Tips: Mit dem Forum ist Neuhofen kulturell gut aufgestellt. Was tut sich dort in nächster Zeit?

Engertsberger: Wir wollen uns als Kinder-Kulturzentrum etablieren und hatten in den letzten zwei Jahren Kinderkulturveranstaltungen gehabt. Da sind auch die Kindergärten gekommen und die sind sehr gut angekommen. Das gibt es sonst nirgends. Aber natürlich haben wir nicht ausschließlich Programm für Kinder, wir schauen auch, dass wir pro Halbjahr drei bis vier hochwertige Veranstaltungen für die Allgemeinheit haben. 
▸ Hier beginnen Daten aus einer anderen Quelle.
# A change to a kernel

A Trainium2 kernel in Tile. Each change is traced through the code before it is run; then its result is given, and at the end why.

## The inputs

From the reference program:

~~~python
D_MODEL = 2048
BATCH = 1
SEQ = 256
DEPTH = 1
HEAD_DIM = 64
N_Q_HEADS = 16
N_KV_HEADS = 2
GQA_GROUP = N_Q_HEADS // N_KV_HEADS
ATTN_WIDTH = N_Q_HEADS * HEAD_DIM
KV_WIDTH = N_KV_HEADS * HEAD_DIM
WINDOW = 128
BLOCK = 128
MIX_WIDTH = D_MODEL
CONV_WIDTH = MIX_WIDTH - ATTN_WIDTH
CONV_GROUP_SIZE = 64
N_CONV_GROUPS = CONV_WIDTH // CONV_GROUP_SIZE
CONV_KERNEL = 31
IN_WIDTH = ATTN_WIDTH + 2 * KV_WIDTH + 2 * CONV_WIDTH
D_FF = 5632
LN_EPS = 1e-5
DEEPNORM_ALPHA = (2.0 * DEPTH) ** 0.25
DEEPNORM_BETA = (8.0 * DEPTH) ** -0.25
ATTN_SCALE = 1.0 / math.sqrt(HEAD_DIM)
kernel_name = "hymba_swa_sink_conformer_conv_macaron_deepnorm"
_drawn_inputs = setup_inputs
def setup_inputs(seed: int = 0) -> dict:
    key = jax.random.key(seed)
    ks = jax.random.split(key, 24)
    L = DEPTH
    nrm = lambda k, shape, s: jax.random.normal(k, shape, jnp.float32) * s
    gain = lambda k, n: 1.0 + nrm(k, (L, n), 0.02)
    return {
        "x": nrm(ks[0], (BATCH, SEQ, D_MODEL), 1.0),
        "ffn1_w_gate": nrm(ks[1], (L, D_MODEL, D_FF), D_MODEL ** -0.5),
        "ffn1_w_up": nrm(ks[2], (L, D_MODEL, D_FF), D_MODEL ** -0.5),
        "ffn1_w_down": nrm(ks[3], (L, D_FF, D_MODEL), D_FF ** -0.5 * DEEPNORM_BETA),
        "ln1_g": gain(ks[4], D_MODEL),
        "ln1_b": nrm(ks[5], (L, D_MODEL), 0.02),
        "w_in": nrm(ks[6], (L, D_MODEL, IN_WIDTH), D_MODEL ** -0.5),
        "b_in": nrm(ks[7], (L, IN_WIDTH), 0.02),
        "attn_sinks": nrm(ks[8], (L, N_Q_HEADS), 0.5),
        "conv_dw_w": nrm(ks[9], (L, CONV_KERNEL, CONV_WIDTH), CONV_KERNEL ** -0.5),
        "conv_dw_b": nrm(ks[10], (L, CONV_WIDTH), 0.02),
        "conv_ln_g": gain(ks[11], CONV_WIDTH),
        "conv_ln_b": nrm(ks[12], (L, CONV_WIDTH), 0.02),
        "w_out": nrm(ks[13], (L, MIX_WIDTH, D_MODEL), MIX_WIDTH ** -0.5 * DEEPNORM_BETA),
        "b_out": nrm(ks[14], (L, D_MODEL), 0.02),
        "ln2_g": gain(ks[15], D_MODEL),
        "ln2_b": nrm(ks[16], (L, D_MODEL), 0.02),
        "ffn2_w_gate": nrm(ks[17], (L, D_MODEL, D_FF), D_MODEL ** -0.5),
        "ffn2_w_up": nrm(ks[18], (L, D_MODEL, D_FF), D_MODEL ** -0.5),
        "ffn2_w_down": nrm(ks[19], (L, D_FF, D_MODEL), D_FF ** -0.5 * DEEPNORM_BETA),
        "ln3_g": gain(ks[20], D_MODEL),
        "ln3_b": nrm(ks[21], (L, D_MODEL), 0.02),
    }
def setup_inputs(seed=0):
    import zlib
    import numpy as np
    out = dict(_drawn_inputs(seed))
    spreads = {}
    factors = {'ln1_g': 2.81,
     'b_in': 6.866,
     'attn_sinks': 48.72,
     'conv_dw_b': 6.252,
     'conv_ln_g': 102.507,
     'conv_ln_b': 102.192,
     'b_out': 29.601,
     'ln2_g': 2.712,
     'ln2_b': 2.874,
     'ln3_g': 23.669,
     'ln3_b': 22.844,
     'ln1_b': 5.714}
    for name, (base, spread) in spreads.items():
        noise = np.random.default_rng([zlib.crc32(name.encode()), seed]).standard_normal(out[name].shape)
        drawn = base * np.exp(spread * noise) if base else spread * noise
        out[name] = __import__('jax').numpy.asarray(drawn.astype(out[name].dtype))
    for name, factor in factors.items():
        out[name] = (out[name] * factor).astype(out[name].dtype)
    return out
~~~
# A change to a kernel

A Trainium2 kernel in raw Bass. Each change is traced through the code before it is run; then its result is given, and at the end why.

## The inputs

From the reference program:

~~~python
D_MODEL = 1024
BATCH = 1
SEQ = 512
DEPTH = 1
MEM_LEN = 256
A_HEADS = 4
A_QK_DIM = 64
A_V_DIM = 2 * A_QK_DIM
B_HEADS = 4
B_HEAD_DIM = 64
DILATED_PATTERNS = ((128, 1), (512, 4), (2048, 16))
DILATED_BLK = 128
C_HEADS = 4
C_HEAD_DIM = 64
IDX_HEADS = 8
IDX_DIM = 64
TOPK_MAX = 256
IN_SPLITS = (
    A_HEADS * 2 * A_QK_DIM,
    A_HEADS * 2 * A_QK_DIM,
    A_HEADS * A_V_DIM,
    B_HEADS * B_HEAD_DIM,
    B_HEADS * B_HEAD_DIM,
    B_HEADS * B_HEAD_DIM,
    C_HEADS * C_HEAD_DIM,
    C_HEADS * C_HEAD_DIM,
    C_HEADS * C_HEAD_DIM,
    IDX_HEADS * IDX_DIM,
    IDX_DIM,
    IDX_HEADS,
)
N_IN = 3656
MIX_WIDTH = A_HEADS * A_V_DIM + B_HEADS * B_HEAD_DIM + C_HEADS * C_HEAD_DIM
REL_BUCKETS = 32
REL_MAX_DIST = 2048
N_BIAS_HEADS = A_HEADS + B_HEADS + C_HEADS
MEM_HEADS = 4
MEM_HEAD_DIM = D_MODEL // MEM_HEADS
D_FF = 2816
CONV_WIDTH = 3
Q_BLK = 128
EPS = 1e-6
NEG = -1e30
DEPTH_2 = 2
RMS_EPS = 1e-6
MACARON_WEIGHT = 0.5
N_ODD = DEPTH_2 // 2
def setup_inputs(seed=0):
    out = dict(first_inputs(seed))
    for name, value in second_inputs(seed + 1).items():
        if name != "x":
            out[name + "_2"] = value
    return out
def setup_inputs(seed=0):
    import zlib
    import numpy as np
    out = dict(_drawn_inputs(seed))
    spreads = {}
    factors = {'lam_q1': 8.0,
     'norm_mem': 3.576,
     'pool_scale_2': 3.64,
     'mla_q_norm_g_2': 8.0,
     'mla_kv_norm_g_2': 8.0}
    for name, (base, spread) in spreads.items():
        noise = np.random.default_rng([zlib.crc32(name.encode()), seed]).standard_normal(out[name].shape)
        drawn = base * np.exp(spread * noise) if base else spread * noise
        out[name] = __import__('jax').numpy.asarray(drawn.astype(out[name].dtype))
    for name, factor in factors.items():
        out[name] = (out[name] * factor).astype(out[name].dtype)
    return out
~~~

Tips: Was tut sich bei den Vereinen in der Gemeinde?

Engertsberger: Jetzt ist bald der Bürgermeisterempfang, den gib es seit ich Bürgermeister bin. Andere Gemeinden machen den für die Wirtschaft, ich mache es für die Freiwilligen in den Vereinen. Rettung, Feuerwehr und die aktiven Vereine, die sich auch ums soziale Leben im Ort kümmern, Feste ausrichten, den Maibaum aufstellen oder ähnliches. Personen, die sich da besonders engagieren, bekommen von mir eine Dank- und Anerkennungsauszeichnung. Damit haben sie auch freien Zugang zu den Gemeindeveranstaltungen und das kommt recht gut an. Aber auch die Wirtschaftstreibenden, die etwa die lange Einkaufsnacht organisieren, da ist bei uns immer der Bär los, die werden dort auch geehrt und eingeladen.